Figure 20.11.  Modify devices

Modify devices

Modify devices to use your reverted Modify devices DTN


The result should looks like this:

Figure 20.12.  Reverted device domain names

Reverted device domain names

Glossary

DHCP

Dynamic Host Configuration Protocol, The Dynamic Host Configuration Protocol (DHCP) is a standardized network protocol used on Internet Protocol (IP) networks for dynamically distributing network configuration parameters, such as IP addresses for interfaces and services. With DHCP, computers request IP addresses and networking parameters automatically from a DHCP server, reducing the need for a network administrator or a user to configure these settings manually.

Django

Django is a free and open source web application framework, written in Python

DTN

Domain Tree Node, is the tree structure of fully quallified domain names.

FQDN

Fully quallified domain name, for example noctua.init.at

GNU GPL

Free software license named GNU General Public License, more Information at [http://www.gnu.org/licenses/]

icinga

Industy standard software for monitoring devices.

icsw

The acronym for init cluster software.

IPMI

Intelligent Platform Managemnt Interface

Network

A computer network or data network is a telecommunications network which allows computers to exchange data.

network topology central node (peer)

Is the central node other devices are connected to

NFS

Network File System, is a distributed file system protocol allowing a user on a client computer to access files over a network much like local storage is accessed.

nginx

Small and fast http server similar to apache

open source software

Often titled as OSS, is software with available source code.

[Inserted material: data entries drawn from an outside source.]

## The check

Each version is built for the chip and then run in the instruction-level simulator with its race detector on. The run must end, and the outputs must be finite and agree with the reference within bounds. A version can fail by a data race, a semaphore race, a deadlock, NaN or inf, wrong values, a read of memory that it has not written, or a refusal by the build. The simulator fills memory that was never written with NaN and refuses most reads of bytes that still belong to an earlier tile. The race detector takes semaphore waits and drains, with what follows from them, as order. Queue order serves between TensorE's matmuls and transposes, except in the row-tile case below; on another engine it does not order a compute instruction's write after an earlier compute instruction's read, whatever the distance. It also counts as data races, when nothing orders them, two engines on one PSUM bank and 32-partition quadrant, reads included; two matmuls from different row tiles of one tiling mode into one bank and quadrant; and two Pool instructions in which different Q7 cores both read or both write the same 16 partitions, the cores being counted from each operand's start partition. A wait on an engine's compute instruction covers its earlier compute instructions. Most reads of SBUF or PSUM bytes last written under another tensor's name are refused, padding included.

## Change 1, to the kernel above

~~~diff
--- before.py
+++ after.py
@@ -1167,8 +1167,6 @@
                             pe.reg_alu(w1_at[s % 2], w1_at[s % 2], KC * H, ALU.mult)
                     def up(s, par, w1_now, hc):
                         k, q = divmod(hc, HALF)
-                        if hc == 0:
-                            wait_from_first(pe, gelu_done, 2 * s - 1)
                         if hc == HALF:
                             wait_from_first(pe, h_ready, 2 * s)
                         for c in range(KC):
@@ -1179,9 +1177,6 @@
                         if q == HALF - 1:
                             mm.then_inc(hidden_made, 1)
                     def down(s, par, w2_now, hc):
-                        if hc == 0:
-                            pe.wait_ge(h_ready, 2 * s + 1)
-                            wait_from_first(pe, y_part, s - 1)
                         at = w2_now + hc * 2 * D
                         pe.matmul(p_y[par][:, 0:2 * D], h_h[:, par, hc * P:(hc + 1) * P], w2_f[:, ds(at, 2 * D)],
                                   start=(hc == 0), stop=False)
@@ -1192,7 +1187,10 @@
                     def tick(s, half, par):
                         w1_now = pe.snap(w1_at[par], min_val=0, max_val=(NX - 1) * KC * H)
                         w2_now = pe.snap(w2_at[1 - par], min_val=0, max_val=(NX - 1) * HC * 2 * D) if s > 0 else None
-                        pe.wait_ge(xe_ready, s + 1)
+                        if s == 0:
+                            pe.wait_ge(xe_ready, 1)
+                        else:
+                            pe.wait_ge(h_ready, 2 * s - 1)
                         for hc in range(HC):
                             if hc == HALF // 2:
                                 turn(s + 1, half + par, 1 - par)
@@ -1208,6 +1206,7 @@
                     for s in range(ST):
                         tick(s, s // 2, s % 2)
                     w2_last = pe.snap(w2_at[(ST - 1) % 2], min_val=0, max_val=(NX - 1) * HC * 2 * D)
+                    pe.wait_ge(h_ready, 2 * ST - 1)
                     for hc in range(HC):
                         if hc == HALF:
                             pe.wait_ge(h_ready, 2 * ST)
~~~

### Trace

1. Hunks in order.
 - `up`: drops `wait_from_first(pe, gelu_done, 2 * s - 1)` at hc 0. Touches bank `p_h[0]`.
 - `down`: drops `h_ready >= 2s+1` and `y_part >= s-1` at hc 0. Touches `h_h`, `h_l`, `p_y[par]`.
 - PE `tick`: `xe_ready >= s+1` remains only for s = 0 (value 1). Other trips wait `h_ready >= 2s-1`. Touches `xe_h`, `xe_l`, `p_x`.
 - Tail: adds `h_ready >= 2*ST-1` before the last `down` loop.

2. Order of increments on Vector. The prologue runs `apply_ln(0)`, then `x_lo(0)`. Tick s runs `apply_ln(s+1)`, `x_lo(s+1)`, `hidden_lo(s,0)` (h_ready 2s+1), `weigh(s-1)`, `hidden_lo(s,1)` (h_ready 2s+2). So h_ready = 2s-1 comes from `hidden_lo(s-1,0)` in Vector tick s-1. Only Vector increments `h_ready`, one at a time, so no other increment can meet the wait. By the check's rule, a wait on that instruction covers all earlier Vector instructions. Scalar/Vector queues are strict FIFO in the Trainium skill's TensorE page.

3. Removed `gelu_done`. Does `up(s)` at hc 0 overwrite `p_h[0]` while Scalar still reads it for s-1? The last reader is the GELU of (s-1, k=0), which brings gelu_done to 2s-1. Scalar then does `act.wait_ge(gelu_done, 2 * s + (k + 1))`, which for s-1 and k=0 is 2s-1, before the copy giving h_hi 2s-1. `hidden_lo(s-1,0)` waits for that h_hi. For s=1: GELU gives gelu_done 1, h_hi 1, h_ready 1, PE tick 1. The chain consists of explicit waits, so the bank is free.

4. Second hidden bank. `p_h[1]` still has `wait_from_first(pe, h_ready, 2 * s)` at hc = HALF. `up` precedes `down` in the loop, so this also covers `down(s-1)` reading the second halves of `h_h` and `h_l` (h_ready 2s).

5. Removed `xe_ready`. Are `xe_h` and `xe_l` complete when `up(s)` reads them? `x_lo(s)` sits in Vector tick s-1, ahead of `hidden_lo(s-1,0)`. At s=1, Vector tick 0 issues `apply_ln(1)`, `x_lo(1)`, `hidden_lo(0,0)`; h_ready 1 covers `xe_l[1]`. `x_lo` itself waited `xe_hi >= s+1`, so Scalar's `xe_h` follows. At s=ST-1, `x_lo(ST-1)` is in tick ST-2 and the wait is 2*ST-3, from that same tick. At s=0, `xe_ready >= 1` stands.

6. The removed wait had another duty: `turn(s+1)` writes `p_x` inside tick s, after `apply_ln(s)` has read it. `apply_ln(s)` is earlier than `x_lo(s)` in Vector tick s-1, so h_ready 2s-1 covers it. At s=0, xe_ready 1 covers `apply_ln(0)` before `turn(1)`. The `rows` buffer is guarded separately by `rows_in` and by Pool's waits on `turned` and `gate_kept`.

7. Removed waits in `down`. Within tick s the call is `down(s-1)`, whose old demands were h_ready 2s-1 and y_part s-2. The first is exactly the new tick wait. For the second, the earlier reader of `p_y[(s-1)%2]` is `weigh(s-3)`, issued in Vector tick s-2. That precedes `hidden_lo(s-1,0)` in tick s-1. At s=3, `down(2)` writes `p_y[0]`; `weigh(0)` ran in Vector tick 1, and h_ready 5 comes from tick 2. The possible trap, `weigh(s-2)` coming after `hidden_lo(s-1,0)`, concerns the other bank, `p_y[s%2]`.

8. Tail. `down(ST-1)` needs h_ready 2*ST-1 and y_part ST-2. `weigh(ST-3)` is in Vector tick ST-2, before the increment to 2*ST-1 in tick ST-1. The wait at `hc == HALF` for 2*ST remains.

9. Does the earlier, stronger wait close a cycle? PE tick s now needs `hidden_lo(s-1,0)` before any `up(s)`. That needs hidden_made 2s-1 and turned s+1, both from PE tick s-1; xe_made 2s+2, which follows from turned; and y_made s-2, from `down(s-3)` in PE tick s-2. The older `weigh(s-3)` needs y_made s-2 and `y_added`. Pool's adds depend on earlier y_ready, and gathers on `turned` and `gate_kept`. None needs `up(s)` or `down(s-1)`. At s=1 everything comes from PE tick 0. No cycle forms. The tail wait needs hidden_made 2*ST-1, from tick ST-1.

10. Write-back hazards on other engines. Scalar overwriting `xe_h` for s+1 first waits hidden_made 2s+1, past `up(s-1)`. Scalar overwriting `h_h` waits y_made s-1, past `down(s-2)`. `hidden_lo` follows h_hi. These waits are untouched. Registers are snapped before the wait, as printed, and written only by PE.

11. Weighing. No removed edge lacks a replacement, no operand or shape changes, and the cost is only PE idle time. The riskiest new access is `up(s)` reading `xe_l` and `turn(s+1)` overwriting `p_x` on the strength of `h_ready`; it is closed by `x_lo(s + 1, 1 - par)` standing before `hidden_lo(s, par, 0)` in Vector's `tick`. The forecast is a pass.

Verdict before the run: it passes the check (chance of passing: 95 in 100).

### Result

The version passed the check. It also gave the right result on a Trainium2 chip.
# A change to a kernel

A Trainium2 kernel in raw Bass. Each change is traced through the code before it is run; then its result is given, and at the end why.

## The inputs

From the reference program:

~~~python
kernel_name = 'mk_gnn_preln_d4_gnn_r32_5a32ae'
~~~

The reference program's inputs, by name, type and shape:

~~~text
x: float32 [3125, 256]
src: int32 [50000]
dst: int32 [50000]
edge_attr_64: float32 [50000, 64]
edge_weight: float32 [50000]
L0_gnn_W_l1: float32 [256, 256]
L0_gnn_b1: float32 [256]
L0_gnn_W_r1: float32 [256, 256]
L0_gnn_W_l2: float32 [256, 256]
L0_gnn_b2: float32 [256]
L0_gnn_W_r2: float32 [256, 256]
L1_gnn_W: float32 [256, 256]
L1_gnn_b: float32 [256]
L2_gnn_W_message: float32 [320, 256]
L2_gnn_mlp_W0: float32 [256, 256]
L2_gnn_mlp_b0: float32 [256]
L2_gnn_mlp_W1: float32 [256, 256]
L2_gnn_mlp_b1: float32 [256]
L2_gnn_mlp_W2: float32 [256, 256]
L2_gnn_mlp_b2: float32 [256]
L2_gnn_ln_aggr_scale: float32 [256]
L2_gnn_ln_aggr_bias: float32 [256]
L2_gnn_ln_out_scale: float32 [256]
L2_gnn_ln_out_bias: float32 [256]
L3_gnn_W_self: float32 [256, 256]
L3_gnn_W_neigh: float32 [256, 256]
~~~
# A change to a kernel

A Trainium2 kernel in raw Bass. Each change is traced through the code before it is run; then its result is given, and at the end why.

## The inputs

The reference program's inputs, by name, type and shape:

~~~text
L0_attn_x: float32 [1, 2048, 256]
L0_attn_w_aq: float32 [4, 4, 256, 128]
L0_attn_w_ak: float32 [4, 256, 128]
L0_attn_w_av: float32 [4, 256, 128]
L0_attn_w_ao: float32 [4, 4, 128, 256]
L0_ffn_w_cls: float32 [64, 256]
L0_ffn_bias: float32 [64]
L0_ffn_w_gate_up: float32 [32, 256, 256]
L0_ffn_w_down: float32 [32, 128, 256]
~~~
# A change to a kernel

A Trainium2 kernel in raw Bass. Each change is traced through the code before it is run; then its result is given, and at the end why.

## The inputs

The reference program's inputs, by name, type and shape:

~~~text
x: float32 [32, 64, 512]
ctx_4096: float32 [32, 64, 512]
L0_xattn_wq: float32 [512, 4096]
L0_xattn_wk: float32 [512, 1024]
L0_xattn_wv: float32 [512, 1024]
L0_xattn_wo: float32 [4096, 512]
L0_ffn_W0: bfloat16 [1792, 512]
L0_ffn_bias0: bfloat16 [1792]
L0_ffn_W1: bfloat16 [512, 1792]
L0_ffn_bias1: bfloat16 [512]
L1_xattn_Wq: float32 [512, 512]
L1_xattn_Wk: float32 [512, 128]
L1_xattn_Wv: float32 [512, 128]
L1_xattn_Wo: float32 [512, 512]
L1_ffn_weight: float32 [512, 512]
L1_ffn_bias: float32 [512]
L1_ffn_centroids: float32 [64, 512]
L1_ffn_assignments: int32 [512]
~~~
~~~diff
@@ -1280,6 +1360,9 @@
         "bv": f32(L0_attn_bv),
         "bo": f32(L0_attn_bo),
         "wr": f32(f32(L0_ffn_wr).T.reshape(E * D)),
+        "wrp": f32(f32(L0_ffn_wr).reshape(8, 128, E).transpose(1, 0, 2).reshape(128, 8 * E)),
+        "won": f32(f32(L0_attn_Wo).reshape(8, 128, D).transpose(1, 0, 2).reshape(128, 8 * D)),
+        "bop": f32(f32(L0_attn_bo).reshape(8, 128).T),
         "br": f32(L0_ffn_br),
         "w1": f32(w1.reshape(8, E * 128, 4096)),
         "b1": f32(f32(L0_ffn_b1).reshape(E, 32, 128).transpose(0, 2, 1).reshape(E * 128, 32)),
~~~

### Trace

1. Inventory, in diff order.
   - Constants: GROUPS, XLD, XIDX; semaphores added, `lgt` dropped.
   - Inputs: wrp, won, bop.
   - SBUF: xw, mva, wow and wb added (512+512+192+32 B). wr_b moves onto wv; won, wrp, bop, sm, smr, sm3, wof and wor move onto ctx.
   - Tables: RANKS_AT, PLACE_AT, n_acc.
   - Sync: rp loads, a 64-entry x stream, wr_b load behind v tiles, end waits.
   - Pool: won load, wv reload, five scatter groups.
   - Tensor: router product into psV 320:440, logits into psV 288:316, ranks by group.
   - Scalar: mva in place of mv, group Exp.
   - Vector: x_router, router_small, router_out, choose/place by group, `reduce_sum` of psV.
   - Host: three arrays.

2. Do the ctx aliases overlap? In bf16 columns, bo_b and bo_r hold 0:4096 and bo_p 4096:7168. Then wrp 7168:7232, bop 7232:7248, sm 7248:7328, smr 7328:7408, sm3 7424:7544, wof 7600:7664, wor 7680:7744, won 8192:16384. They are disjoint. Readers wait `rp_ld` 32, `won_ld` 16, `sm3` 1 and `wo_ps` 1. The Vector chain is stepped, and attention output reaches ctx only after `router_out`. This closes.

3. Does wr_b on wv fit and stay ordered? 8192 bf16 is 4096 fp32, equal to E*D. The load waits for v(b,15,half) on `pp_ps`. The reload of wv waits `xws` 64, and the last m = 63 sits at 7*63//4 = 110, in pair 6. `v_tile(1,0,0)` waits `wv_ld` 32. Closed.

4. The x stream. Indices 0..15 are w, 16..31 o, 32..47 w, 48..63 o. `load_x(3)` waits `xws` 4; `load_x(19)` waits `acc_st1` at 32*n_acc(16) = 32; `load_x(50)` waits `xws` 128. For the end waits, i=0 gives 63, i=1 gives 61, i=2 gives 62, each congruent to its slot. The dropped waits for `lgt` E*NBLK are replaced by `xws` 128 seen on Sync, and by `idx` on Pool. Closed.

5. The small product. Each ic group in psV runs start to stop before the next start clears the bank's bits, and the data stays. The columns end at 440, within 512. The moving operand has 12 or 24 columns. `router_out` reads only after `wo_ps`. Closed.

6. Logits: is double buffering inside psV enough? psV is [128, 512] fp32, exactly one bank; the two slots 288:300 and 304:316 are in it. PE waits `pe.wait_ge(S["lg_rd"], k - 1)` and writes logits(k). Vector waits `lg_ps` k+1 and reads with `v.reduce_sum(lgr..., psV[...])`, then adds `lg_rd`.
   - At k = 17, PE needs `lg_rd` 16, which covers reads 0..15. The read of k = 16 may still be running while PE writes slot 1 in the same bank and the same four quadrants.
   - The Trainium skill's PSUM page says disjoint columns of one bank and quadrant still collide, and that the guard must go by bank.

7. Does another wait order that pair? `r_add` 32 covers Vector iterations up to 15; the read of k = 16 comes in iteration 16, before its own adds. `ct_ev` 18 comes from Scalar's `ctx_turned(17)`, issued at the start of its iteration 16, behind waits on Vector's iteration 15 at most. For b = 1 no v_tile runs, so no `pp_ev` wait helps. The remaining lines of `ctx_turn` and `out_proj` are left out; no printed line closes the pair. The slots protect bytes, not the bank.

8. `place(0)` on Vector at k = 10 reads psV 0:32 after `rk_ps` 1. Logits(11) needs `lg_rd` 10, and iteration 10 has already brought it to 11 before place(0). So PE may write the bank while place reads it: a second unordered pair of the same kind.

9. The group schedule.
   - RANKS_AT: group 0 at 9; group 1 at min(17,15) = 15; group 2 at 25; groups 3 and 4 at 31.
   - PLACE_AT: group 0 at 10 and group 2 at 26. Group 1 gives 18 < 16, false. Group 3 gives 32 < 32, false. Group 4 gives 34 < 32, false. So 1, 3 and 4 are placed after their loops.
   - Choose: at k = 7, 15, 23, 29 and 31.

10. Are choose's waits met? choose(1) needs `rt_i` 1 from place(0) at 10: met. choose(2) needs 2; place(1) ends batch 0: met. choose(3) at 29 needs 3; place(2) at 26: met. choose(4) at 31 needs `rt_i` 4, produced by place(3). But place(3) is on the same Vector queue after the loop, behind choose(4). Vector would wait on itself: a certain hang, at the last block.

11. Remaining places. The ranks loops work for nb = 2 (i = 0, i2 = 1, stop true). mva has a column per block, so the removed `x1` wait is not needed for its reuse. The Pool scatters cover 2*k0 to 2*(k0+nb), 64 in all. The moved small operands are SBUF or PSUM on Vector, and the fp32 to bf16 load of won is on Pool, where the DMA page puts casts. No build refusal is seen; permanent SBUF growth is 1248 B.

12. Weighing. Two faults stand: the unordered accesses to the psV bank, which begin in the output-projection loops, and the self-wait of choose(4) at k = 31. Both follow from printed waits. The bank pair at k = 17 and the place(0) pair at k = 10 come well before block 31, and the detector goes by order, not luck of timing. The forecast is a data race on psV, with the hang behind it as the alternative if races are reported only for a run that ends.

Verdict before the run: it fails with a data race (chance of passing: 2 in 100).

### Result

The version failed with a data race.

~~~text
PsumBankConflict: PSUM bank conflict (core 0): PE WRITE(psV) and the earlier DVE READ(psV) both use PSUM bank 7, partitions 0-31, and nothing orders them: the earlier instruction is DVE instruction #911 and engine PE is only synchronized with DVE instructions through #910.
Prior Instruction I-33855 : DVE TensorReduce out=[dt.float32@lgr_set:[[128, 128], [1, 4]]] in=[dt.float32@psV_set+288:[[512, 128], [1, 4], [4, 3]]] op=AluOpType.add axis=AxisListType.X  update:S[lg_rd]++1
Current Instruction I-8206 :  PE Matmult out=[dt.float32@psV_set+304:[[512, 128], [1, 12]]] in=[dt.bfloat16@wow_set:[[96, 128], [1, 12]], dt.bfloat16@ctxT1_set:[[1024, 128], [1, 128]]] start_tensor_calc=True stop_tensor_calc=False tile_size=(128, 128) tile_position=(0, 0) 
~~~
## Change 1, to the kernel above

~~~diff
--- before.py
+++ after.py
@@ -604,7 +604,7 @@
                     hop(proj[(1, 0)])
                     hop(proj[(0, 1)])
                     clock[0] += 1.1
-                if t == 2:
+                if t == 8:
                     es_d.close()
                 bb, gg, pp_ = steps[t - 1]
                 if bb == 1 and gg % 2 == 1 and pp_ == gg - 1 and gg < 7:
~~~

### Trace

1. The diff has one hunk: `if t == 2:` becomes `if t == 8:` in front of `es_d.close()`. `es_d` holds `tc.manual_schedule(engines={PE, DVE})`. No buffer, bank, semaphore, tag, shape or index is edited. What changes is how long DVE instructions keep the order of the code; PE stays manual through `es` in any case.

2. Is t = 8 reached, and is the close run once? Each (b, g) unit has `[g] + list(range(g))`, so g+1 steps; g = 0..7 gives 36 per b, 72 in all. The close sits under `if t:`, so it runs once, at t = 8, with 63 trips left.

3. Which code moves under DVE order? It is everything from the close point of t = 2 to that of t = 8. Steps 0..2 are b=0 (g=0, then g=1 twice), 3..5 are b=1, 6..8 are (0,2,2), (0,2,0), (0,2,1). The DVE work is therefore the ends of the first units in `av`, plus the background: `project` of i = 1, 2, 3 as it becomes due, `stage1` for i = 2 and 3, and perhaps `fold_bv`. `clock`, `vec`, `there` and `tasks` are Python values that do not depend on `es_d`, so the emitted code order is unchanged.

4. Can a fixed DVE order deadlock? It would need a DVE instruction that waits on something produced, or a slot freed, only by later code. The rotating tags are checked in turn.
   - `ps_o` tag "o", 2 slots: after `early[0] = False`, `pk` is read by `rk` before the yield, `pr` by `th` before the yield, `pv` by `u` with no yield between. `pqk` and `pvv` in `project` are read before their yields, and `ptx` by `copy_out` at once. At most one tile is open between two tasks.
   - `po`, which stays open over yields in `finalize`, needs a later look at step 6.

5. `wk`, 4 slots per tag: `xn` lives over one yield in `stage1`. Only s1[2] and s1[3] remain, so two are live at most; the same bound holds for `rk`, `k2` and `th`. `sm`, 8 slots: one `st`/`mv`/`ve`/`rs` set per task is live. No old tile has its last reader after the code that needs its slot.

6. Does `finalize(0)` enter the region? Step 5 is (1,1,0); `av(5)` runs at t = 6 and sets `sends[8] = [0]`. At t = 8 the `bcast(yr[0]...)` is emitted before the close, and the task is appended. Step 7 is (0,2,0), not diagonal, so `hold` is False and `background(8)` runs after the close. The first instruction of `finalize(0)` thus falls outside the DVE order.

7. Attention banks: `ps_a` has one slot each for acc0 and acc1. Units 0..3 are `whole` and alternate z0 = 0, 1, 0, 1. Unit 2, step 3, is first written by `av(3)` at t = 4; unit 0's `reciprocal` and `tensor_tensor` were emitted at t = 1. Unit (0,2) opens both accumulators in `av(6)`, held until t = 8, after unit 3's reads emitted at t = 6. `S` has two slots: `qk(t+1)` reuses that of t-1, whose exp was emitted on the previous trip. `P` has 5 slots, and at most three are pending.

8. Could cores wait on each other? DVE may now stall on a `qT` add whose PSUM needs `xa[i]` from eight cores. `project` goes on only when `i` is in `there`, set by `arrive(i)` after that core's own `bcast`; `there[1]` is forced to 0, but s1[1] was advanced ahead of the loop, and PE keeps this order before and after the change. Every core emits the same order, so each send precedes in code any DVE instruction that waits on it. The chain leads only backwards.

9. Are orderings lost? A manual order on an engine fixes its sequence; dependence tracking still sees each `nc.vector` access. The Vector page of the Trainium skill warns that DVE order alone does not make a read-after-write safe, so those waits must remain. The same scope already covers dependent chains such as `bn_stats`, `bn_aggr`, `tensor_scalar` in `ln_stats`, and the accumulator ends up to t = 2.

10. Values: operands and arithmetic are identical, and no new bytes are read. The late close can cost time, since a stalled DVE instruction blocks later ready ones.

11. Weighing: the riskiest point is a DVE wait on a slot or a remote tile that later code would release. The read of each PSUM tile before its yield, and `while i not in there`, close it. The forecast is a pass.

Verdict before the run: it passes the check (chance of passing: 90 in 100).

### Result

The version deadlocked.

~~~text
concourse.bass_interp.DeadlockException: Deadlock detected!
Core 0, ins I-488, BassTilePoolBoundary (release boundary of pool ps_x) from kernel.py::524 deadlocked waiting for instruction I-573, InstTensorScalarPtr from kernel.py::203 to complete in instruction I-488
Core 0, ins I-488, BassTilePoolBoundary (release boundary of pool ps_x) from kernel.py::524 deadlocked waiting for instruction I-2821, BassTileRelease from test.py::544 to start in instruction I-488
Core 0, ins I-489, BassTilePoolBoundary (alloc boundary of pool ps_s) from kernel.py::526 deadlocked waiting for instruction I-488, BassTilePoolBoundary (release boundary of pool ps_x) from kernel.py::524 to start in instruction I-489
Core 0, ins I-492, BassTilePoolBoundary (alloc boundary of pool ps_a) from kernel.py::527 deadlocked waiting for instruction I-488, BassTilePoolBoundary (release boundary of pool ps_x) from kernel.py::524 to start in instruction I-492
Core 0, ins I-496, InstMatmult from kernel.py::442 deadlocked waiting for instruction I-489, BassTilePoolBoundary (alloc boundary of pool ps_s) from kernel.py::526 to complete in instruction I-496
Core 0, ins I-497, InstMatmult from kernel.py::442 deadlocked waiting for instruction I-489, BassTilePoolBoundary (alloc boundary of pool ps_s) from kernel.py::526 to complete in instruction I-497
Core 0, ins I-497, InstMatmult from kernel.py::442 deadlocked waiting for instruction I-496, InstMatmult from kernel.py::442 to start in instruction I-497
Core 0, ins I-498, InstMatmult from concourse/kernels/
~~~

Popular open source software license is the GPL

Parameterized check

Some option values of this check (command) can be accessed by parameter.

PXE

Preboot Execution Environment

rrd-tool

RRDtool is the OpenSource industry standard, high performance data logging and graphing system for time series data.

SGE

The "Son of Grid Engine", community project of Sun Grid Engine. [https://arc.liv.ac.uk/trac/SGE]

TFTP

Trivial File Transfer Protocol is a simple, lock-step, file transfer protocol which allows a client to get from or put a file onto a remote host. One of its primary uses is in the early stages of nodes booting from a Local Area Network. TFTP has been used for this application because it is very simple to implement.

TLN

Top Level Node, is the top level domain the node belongs to.

VM

Virtual Machine, general name for virtual systems running completely in an host environment like KVM or similar.

xinetd

An open-source super-server daemon which runs on many Unix-like systems and manages Internet-based connectivity. It offers a more secure extension to or version of inetd, the Internet daemon, thus most modern Linux distributions have switched to it.